== DATA TO EXAMINE
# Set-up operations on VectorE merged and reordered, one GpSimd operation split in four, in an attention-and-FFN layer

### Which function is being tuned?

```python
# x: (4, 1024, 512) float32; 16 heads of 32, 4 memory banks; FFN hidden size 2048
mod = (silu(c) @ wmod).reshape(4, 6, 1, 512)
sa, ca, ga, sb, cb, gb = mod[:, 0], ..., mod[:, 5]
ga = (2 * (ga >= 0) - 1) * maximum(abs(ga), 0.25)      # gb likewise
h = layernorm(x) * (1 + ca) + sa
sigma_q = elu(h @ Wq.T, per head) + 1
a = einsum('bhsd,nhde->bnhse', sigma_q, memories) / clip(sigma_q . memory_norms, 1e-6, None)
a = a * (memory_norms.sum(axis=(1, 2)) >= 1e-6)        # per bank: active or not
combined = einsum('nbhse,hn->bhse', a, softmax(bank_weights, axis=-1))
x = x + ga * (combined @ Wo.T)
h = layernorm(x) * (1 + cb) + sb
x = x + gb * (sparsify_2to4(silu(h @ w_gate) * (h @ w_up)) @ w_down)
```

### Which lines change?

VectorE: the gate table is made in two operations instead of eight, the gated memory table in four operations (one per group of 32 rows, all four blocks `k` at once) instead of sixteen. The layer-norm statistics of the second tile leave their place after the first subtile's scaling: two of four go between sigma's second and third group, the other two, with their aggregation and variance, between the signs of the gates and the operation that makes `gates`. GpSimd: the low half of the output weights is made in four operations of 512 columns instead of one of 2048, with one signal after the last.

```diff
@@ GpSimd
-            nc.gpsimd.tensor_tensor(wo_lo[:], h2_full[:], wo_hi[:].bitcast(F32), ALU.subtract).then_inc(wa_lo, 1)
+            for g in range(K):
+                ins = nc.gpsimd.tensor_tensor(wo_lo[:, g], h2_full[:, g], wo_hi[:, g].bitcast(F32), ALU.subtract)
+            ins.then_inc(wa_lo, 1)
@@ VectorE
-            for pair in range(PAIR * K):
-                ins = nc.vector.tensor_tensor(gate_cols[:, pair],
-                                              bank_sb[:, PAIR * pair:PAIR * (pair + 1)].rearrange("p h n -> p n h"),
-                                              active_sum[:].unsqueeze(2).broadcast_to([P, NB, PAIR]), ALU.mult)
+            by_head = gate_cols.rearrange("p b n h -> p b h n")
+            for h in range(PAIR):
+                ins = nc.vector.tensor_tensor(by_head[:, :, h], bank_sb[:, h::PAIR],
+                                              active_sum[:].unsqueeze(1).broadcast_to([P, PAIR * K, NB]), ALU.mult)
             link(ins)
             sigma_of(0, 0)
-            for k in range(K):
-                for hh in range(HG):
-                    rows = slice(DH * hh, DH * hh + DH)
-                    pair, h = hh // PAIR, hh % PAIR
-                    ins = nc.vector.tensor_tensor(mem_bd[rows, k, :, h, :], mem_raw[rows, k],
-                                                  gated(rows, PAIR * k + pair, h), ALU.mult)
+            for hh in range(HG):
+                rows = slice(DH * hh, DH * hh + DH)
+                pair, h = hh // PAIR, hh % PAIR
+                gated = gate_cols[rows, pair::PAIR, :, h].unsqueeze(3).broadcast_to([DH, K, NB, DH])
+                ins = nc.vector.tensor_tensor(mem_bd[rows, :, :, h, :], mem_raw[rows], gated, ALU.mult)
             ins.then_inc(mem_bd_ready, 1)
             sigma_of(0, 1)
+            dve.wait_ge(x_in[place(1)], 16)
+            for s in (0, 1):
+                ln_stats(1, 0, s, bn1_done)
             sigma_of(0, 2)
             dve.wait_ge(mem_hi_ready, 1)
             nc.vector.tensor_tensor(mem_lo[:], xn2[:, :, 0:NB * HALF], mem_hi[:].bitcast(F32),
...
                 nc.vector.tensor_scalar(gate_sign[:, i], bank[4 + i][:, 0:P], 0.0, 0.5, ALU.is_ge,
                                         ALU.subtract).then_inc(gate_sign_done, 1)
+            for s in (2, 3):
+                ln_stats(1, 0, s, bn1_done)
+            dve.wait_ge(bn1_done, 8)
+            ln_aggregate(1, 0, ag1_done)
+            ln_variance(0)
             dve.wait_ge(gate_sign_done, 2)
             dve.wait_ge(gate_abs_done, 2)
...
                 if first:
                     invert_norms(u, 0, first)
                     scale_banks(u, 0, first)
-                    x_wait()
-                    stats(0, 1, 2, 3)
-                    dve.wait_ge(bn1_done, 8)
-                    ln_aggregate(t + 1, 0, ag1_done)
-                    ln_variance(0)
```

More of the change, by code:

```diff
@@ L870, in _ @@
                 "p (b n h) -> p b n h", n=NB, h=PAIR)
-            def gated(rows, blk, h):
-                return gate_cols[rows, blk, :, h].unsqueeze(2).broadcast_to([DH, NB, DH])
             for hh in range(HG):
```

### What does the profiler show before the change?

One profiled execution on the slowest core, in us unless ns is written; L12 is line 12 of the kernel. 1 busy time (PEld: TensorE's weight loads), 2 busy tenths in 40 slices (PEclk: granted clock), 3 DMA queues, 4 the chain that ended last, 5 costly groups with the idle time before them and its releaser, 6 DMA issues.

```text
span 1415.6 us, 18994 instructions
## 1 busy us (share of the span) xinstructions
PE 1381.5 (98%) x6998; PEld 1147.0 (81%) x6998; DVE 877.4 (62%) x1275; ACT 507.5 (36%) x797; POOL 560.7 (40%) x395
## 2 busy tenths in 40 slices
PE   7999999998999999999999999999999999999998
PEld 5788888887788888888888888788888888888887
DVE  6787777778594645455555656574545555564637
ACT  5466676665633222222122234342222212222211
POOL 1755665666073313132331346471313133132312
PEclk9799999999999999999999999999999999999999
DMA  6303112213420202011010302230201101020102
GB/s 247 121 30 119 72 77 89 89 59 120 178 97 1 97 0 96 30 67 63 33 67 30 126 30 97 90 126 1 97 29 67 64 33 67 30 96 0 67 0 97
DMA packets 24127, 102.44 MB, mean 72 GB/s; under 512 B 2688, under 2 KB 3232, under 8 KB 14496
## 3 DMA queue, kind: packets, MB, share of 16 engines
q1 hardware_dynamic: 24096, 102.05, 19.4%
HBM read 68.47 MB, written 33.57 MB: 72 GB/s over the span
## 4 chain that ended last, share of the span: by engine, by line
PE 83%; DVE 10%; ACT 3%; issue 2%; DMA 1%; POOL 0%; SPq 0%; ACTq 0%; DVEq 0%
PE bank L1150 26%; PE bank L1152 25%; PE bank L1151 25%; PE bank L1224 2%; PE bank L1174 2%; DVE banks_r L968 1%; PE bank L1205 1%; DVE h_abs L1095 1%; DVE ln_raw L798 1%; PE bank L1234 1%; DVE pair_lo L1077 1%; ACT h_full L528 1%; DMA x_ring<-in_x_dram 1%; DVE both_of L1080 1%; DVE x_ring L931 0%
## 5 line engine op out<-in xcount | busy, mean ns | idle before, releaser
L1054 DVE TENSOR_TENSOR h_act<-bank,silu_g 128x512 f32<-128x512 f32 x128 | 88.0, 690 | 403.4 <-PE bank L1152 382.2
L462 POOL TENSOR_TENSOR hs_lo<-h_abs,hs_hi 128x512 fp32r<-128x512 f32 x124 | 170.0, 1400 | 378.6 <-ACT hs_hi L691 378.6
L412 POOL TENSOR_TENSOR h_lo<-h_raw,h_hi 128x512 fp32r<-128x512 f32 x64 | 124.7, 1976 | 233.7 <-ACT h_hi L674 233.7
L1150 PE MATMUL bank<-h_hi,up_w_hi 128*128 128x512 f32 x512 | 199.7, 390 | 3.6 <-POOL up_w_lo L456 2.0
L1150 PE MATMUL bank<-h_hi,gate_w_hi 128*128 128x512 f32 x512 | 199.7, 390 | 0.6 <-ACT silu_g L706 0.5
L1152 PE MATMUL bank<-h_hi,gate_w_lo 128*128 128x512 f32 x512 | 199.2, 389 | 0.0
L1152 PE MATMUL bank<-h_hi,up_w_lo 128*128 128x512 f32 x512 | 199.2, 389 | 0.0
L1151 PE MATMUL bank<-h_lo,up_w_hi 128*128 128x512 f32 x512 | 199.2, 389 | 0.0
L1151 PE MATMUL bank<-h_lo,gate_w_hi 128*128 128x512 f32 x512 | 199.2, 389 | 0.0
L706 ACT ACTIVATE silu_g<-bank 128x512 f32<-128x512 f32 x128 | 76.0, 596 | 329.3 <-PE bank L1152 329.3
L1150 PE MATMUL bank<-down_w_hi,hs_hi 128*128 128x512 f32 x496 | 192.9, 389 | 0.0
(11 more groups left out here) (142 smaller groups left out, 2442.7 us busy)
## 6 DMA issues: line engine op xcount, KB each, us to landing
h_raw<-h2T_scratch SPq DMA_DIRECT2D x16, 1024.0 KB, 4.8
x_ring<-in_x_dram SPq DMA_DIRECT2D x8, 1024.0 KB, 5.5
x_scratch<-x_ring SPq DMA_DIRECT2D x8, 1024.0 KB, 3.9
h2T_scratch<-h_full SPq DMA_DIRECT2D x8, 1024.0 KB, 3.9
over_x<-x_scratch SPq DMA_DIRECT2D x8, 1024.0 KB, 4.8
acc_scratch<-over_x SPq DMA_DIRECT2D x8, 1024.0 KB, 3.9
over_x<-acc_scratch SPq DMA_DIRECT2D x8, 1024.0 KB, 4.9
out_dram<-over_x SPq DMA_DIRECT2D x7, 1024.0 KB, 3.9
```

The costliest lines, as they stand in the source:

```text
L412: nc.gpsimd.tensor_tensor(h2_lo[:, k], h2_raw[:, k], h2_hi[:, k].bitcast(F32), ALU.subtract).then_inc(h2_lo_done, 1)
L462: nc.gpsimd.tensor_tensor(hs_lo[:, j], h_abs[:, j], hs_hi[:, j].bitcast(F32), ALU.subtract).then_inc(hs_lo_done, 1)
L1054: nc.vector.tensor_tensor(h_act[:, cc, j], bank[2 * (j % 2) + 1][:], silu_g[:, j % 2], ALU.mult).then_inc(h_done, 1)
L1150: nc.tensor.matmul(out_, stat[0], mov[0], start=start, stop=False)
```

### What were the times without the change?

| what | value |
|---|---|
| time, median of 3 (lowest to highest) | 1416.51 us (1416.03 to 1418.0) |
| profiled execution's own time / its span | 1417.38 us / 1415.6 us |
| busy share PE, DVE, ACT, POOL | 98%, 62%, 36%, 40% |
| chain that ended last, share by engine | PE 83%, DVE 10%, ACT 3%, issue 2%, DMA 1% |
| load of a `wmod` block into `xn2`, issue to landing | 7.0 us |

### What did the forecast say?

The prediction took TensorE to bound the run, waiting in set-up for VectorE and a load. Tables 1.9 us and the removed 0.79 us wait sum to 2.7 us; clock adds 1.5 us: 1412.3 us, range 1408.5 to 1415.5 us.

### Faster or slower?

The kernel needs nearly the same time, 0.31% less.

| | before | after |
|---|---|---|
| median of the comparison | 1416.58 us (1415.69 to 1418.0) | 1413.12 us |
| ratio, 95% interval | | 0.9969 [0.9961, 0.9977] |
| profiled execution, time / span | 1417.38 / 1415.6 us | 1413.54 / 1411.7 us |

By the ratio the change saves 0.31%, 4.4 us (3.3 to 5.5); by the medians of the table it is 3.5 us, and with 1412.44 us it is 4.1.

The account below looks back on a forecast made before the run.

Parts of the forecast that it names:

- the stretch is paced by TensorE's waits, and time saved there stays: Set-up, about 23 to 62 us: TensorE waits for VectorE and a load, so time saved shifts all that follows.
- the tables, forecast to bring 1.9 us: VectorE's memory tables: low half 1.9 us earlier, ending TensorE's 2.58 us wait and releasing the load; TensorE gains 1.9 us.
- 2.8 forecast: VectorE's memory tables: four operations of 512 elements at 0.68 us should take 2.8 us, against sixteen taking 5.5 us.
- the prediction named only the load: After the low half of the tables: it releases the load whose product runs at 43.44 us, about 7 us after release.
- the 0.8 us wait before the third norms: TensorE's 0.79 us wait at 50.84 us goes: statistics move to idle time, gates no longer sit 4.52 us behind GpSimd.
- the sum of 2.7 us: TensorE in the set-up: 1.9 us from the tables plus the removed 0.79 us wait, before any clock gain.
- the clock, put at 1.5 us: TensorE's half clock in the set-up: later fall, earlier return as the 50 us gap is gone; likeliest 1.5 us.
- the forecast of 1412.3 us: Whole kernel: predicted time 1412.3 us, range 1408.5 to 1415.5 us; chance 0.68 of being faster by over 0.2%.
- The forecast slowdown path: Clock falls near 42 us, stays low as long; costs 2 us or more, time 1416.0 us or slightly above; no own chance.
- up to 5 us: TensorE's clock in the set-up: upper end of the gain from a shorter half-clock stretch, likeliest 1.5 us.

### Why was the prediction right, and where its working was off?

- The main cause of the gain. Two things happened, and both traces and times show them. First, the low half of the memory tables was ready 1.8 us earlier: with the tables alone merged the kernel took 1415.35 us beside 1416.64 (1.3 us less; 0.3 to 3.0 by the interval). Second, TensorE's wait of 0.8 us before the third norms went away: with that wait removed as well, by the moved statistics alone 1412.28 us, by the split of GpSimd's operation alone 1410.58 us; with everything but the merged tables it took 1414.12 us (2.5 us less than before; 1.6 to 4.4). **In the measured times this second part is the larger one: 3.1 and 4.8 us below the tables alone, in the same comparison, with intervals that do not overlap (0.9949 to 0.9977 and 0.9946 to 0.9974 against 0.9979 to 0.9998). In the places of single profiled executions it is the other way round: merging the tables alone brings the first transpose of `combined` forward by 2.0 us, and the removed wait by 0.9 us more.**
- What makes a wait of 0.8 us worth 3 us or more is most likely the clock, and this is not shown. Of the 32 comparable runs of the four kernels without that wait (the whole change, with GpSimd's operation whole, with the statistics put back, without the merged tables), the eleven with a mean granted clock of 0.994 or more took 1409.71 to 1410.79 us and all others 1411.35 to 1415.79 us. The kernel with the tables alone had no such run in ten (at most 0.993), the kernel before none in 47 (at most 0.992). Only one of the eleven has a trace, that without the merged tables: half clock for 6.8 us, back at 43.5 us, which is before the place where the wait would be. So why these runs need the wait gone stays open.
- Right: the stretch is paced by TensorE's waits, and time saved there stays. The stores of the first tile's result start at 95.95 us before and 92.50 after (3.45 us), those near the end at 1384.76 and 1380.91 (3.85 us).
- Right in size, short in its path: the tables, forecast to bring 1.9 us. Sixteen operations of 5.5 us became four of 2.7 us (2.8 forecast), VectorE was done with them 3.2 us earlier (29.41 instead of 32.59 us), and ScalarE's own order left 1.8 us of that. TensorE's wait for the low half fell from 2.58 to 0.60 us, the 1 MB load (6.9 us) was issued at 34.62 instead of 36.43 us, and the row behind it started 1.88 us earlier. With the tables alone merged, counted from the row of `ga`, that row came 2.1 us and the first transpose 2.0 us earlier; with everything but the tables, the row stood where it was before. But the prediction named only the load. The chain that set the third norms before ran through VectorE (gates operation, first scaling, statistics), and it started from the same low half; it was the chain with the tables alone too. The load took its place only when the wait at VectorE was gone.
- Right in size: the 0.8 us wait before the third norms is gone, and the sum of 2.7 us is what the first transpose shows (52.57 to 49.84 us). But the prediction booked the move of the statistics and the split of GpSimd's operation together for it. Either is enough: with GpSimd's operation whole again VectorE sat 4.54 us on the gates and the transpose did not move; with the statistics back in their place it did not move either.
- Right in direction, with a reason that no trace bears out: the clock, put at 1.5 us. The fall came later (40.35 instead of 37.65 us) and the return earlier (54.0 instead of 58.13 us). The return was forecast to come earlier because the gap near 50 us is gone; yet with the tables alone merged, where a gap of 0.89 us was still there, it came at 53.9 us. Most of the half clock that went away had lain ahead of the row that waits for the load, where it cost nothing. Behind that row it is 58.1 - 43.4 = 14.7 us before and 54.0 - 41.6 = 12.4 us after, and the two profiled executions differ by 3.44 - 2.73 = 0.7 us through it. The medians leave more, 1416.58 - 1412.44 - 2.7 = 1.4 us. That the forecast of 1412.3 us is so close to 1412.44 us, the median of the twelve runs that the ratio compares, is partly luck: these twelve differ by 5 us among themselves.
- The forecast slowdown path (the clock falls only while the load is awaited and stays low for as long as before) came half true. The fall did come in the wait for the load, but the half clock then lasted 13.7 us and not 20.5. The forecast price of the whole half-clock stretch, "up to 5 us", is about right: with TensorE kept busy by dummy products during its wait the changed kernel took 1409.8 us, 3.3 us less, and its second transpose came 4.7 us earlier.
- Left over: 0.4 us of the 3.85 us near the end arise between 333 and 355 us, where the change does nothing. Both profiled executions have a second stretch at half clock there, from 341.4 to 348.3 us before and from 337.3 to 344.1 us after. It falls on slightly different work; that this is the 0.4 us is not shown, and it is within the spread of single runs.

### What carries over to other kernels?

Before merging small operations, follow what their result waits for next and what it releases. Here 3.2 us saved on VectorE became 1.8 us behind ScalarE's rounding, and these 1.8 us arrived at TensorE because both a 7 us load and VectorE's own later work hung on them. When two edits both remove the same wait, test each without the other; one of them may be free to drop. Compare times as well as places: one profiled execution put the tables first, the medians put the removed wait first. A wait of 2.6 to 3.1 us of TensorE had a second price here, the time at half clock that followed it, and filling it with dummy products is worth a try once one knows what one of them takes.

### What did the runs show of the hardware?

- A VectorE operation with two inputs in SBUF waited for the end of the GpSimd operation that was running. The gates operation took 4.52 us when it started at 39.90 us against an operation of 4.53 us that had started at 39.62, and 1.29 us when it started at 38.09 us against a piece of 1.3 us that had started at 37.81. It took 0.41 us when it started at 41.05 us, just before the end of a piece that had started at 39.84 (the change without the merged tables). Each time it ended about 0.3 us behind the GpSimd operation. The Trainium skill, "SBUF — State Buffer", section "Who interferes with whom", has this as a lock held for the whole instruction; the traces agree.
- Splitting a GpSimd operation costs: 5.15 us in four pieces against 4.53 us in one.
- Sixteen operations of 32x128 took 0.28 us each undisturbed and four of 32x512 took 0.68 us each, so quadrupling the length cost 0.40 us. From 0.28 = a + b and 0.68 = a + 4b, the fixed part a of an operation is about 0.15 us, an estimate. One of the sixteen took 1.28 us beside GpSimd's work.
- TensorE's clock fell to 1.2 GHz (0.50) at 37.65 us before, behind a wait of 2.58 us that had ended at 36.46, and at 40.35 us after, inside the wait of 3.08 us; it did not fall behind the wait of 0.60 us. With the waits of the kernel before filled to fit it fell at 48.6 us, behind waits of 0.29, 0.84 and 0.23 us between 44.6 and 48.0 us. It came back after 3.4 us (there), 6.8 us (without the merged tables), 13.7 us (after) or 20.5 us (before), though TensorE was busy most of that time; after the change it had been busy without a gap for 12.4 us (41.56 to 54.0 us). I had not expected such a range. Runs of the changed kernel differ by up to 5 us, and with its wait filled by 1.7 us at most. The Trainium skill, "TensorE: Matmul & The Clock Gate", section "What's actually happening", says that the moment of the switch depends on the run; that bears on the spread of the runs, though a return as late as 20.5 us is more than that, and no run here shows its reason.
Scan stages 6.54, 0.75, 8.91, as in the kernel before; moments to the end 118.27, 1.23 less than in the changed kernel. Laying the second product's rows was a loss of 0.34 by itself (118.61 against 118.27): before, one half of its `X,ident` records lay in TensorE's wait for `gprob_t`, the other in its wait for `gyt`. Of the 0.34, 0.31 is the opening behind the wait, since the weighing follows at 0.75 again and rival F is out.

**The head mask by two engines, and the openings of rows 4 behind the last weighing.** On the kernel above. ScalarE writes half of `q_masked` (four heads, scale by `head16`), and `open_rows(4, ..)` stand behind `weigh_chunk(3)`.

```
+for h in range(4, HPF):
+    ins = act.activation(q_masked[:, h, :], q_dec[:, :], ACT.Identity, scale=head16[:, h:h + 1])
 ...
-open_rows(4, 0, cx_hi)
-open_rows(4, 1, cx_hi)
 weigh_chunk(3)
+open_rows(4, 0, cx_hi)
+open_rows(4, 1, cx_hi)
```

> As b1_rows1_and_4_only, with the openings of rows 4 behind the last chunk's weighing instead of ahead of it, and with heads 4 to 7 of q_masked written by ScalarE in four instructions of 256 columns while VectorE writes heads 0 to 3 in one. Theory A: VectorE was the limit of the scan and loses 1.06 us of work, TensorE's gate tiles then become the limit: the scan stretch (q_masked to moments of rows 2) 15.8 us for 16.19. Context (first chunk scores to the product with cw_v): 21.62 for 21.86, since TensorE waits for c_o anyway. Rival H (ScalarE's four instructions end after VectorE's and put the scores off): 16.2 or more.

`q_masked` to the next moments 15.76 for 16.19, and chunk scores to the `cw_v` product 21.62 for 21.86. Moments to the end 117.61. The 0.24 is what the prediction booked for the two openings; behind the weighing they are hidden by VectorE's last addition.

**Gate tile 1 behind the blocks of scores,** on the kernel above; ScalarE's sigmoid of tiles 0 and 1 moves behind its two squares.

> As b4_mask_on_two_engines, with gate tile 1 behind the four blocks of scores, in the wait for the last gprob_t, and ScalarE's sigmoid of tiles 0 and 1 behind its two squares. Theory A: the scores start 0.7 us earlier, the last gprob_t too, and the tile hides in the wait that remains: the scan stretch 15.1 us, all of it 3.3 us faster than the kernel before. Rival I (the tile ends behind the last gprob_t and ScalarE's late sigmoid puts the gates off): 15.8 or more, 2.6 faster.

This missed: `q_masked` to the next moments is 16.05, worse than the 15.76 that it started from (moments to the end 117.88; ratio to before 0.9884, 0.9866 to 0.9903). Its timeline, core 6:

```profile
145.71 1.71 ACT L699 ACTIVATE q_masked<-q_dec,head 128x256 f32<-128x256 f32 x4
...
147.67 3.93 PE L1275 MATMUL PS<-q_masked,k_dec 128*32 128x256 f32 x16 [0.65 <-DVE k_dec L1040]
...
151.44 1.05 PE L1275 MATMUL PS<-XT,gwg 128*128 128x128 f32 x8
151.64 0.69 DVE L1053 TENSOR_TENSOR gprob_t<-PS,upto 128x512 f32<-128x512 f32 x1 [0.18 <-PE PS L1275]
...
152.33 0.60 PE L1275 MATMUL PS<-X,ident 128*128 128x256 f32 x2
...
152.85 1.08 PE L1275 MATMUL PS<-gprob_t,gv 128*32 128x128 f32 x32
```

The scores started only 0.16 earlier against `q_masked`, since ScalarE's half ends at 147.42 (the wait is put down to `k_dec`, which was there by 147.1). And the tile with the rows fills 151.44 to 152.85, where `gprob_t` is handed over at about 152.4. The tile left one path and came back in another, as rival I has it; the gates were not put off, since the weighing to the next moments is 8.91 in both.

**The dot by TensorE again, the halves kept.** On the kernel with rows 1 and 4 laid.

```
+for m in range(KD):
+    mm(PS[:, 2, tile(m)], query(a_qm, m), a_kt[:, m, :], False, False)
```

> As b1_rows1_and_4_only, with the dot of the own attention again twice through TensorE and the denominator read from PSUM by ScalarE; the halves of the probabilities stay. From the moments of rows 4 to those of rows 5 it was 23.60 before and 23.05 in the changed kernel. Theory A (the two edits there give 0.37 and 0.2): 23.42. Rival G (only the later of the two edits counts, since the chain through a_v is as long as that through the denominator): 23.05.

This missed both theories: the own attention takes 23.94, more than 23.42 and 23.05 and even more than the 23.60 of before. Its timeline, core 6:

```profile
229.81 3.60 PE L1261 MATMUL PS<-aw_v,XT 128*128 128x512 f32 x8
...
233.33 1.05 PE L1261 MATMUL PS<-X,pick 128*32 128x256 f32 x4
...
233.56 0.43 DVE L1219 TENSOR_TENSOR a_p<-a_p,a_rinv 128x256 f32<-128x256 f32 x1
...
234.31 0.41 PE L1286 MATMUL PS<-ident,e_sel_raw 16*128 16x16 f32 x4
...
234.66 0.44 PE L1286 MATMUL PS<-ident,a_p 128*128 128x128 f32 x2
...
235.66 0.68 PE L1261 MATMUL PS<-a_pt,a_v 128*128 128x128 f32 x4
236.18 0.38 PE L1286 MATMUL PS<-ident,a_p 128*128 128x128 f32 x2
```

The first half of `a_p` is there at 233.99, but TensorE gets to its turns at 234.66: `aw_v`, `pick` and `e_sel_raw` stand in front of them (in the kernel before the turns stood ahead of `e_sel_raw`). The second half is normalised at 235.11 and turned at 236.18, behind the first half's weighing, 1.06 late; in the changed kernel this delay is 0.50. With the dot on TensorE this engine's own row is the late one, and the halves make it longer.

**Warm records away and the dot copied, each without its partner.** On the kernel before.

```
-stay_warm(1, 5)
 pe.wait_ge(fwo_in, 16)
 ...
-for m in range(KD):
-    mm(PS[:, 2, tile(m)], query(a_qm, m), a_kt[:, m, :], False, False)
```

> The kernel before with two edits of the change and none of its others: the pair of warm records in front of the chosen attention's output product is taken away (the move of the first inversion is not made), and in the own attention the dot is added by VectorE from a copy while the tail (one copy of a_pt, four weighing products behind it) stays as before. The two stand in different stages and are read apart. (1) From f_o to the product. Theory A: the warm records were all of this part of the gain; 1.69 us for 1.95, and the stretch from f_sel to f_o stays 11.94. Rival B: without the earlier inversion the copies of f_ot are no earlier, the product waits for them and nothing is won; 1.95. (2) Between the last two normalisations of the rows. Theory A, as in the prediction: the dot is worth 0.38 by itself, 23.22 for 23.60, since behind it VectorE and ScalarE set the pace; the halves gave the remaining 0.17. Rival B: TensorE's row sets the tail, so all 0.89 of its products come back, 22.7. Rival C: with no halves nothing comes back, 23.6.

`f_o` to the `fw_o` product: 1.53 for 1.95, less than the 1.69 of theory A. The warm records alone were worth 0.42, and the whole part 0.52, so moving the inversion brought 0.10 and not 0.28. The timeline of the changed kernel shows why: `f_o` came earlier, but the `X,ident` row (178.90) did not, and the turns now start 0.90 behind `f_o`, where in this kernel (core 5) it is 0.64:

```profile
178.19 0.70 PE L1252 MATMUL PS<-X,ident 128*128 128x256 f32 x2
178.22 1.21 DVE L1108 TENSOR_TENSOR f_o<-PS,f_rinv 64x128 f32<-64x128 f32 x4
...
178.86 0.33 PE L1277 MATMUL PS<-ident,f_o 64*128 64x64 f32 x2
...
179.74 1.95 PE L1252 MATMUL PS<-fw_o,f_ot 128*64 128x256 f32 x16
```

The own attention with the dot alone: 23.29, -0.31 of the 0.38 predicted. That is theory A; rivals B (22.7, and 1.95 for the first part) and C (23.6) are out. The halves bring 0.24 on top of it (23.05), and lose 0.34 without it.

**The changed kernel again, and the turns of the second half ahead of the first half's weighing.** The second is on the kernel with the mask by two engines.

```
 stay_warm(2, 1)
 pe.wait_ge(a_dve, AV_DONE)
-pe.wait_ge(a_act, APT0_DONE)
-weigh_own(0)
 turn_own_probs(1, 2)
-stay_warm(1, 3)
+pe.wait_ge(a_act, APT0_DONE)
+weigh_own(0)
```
====
### WHAT NEEDS TO BE DONE:
Copy out, from the listing above, every line that contains the string "ACTIVATE".

### SOLVED EXERCISE:
L706 ACT ACTIVATE silu_g<-bank 128x512 f32<-128x512 f32 x128 | 76.0, 596 | 329.3 <-PE bank L1152 329.3
145.71 1.71 ACT L699 ACTIVATE q_masked<-q_dec,head 128x256 f32<-128x256 f32 x4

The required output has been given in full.